To the limited extent that I understand her work, I sympathize with it. I am very happy to see one of the pioneers of category theory continuing to break new ground in an ambitious way. But as far as I can tell, I think the material in this book needs to be supplemented by many other ideas to really capture the details of complex phenomena. Some of these other ideas will be very general, while others will be specific to a particular problem or class of problems.

Coming from a mathematical physics background, I’m happiest when I see things applied to examples. If I don’t see all the details of how my general formalisms handle specific examples, I feel like I’m floating in clouds. That’s why a lot of my work on networks so far has dealt with specific well-known kinds of neworks: chemical reaction networks, electrical circuits, bond graphs and signal flow diagrams. I’m trying to draw general lessons about symmetric monoidal bicategories and the like, but my formalisms also incorporate ideas like Kirchoff’s laws, equilibrium for chemical reactions, and so on.

3. arch1 says:

1) Do people at the Santa Fe Institute do related work? Based on a dated book I recently read, they too were big on the parts-to-wholes theme.
2) If you really are bucking for Hari Seldon’s job (as appears to be the case), once you get this all sorted out you will need to translate it into natural language for the rest of us:-)

• John Baez says:

arch1 wrote:

Do people at the Santa Fe Institute do related work?

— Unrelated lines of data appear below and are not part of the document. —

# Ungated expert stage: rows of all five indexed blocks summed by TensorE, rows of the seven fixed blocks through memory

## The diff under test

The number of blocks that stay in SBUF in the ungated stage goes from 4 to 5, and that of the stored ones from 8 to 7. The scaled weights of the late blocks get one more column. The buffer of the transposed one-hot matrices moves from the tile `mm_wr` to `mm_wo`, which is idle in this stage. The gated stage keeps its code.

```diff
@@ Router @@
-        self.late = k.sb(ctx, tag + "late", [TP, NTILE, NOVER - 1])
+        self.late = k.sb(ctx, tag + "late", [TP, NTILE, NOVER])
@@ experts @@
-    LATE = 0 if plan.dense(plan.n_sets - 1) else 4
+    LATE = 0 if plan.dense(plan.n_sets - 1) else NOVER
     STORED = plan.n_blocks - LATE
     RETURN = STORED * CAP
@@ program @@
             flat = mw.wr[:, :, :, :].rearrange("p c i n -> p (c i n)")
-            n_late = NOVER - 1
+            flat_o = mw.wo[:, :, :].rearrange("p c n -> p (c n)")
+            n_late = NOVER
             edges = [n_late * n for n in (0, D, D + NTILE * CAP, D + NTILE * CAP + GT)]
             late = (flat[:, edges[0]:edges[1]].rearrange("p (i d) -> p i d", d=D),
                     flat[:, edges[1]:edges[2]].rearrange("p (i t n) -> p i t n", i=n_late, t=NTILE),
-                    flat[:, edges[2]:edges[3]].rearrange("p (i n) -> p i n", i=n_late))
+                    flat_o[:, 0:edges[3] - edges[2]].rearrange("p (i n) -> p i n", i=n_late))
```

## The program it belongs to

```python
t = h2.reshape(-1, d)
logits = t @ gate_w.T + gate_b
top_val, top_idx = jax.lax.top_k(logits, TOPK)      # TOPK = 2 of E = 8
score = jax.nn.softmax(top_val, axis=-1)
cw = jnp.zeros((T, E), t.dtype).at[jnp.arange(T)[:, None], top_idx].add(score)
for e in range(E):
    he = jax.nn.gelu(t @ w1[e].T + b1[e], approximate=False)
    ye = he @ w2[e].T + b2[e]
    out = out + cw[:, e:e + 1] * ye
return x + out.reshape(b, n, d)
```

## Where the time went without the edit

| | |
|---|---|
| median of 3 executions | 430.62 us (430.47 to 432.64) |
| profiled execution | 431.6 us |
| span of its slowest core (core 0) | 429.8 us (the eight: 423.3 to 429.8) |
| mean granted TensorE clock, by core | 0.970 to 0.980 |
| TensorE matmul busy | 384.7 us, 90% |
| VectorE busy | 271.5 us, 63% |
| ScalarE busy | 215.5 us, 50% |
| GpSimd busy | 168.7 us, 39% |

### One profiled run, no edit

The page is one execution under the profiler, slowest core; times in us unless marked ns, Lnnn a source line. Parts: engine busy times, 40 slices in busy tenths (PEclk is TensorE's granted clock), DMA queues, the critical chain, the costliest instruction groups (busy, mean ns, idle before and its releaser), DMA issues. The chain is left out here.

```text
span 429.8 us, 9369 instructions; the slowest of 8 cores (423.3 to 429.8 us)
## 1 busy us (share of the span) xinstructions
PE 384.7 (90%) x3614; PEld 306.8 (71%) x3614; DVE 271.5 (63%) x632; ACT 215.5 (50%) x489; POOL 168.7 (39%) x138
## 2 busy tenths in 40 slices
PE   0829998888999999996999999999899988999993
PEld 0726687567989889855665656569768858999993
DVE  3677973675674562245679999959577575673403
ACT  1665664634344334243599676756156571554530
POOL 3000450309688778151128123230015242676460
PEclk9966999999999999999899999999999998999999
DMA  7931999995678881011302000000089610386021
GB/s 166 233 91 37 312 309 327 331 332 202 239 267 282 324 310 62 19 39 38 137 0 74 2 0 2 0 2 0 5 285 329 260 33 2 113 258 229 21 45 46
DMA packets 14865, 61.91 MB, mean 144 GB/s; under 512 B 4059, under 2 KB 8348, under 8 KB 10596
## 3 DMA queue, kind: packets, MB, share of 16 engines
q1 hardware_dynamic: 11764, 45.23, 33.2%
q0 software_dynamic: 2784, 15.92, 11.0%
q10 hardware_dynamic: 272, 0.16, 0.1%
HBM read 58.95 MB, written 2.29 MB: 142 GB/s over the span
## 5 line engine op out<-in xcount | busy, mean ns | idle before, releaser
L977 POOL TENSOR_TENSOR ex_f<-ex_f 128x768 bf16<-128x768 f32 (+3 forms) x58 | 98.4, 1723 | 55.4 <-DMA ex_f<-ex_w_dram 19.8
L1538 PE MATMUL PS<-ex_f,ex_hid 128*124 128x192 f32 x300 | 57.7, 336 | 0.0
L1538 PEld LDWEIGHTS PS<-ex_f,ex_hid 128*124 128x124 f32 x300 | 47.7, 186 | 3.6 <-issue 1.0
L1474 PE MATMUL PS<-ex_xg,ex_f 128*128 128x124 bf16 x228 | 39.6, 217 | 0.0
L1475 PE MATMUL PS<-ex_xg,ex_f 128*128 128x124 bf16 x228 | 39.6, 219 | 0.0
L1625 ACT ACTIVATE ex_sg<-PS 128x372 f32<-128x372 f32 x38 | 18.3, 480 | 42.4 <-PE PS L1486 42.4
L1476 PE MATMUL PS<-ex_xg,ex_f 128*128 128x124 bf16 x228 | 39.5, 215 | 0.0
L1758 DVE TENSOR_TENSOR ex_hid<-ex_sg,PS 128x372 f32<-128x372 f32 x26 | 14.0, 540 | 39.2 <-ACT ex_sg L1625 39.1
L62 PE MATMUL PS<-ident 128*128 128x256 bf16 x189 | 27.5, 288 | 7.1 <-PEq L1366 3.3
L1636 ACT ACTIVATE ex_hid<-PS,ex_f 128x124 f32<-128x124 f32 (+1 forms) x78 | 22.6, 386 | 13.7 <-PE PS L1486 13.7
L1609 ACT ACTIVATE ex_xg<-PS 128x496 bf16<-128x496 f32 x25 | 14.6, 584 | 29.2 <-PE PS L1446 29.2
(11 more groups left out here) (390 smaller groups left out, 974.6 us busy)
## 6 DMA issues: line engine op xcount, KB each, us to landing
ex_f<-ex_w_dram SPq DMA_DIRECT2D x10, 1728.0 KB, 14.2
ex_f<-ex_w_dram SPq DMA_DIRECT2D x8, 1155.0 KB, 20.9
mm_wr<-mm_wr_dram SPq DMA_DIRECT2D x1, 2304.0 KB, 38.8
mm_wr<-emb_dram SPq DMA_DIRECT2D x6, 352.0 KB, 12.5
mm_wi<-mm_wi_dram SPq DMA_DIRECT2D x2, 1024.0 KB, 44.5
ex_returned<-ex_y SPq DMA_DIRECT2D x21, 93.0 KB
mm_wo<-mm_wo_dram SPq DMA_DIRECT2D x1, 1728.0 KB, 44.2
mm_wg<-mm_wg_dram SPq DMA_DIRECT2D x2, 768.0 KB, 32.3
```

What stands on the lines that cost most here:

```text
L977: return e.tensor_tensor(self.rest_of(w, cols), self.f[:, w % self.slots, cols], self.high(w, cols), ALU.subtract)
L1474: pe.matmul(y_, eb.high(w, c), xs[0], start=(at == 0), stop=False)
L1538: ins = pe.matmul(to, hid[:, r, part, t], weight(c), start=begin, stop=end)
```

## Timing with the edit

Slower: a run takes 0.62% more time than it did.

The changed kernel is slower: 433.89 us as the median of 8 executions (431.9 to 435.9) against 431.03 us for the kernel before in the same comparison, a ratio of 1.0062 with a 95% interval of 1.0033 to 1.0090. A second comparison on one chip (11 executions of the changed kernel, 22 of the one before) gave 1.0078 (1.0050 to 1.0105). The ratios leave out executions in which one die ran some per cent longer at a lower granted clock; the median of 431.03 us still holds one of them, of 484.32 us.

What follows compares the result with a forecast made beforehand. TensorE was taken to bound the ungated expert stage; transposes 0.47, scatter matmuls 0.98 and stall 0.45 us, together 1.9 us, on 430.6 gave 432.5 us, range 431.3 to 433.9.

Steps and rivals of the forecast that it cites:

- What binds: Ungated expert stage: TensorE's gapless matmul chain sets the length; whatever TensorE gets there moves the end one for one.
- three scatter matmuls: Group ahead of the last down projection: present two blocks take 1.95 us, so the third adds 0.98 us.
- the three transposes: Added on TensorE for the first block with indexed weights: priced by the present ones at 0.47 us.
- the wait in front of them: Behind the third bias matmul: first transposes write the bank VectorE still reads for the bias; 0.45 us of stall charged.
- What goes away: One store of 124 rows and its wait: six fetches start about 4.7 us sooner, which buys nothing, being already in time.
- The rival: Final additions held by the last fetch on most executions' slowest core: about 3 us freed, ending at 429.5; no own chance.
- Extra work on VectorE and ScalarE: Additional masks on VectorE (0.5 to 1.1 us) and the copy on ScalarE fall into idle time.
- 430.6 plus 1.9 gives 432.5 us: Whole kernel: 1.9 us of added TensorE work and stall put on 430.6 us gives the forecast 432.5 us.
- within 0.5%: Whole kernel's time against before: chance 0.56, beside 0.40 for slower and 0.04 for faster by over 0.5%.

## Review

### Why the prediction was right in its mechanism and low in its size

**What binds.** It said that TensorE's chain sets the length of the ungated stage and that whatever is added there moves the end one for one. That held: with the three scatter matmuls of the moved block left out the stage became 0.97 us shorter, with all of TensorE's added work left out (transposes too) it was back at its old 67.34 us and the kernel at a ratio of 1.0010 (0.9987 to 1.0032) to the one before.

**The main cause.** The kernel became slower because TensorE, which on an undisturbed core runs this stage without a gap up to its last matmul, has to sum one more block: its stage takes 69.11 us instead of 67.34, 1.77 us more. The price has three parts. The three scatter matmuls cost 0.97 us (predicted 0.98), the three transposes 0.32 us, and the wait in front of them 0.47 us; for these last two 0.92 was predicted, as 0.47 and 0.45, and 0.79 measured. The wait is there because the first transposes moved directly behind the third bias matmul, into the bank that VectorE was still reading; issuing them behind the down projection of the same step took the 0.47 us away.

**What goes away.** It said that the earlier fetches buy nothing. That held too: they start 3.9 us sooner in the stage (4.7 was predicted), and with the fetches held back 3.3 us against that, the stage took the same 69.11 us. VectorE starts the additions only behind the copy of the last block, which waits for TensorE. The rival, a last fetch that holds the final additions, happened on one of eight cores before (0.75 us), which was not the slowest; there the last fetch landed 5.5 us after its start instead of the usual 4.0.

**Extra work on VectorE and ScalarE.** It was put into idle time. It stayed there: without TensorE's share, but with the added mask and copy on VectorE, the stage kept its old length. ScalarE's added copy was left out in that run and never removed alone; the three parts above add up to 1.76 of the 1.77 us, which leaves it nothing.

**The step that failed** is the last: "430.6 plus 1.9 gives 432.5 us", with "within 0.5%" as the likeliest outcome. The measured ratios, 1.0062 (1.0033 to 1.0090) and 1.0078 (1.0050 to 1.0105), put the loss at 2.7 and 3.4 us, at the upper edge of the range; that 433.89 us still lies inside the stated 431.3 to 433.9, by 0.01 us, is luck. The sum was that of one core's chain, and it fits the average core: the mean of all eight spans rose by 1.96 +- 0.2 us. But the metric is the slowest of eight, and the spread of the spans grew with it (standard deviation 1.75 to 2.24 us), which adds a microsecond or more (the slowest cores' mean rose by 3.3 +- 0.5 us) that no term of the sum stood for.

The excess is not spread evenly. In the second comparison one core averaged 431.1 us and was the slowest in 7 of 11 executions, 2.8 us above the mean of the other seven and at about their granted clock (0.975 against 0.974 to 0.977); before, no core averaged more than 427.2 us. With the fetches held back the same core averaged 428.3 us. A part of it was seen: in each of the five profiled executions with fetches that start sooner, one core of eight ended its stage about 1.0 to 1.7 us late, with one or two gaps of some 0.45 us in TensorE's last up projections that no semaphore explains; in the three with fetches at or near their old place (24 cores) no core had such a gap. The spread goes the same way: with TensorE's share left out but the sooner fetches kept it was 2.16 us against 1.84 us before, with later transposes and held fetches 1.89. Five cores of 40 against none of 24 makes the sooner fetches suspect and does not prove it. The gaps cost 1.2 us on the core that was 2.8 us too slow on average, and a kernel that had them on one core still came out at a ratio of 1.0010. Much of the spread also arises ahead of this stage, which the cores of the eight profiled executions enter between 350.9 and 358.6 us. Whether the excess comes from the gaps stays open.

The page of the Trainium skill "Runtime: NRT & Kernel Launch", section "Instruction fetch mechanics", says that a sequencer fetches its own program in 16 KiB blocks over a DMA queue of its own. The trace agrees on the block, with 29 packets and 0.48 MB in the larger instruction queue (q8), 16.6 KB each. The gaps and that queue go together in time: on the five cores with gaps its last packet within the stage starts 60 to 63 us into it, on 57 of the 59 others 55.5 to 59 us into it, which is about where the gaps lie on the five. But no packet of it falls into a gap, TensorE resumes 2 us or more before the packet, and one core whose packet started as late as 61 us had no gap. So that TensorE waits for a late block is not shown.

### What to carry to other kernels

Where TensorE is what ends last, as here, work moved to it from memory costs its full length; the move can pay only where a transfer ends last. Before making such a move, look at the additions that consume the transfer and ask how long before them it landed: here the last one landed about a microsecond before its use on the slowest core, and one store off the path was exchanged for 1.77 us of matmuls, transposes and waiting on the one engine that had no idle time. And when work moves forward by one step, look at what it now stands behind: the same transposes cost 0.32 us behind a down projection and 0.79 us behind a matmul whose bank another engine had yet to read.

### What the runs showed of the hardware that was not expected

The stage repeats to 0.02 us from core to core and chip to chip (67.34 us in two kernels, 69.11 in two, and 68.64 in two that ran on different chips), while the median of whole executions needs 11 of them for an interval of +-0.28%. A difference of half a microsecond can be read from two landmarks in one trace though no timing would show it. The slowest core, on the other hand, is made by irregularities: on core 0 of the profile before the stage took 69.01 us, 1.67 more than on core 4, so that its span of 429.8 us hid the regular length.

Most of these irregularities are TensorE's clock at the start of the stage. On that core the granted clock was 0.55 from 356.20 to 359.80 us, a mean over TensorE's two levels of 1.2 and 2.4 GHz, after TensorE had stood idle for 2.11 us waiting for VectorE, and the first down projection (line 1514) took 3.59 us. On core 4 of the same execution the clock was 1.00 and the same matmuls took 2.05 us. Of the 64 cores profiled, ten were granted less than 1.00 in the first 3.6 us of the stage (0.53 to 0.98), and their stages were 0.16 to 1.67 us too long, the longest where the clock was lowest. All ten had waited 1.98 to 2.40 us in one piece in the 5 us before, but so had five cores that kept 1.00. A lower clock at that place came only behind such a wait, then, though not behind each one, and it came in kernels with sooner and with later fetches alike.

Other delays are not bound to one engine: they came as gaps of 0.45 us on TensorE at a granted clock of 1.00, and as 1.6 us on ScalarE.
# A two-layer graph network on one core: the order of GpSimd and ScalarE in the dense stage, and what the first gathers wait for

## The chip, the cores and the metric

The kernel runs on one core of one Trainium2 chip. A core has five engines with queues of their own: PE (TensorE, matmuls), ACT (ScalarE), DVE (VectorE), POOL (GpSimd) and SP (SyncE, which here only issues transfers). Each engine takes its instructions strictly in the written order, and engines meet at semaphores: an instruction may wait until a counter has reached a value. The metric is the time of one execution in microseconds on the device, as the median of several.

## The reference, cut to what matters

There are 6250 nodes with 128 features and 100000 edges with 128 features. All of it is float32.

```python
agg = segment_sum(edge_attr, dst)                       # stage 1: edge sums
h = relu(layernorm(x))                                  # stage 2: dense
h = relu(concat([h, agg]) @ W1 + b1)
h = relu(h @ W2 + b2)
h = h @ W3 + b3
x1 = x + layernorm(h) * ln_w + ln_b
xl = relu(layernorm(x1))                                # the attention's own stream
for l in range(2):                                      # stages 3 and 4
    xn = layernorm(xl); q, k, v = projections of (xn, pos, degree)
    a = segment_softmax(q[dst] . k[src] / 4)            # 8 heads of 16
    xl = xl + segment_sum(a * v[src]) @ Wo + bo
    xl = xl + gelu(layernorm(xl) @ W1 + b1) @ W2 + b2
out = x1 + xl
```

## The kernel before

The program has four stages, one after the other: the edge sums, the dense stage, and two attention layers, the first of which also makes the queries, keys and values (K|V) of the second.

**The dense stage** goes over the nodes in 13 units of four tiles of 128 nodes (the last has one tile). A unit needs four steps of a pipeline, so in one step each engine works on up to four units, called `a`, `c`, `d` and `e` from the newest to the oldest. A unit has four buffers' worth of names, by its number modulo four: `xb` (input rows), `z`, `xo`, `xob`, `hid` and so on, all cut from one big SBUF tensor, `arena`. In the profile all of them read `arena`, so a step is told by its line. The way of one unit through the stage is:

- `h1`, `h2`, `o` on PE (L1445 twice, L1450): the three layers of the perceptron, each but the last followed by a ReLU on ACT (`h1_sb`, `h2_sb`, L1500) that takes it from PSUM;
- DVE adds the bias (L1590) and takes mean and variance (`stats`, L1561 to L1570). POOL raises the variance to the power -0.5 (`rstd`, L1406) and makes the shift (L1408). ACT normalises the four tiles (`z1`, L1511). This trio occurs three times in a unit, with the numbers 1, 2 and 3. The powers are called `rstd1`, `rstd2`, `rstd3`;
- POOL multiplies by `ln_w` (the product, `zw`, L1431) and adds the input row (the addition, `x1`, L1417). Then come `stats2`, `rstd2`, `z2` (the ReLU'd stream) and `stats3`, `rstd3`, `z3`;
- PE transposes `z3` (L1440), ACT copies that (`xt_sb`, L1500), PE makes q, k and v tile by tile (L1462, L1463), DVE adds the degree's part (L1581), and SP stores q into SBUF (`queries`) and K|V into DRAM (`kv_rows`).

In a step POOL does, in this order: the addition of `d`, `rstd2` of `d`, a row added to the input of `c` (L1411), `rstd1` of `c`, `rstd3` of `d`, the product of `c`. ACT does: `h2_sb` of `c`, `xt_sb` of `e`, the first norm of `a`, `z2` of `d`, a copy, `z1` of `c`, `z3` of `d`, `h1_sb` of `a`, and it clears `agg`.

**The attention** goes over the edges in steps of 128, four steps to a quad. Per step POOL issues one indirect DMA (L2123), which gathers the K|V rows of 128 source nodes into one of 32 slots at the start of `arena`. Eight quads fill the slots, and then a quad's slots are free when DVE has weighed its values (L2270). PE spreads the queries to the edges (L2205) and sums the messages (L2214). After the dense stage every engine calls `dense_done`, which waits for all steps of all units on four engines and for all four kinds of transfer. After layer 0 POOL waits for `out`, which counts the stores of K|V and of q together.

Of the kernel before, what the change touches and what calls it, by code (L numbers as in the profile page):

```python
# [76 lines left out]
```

Yes, they recently invited me to this workshop:

Kinetic networks: from topology to design, 17-19 September 2014, Santa Fe Institute. Organized by Yoav Kallus, Pablo Damasceno, and Sidney Redner.

Unfortunately I can’t go, because I’m coming back from Singapore to California on the 18th.

This is just one of many interesting things people are doing at the Santa Fe Institute.

If you really are bucking for Hari Seldon’s job (as appears to be the case), once you get this all sorted out you will need to translate it into natural language for the rest of us:-)

I hope David Spivak isn’t trying to ‘predict the history of the galaxy’ like Hari Seldon did. And I think getting network theory sorted out will take quite a while—enough time for you to learn category theory and operads.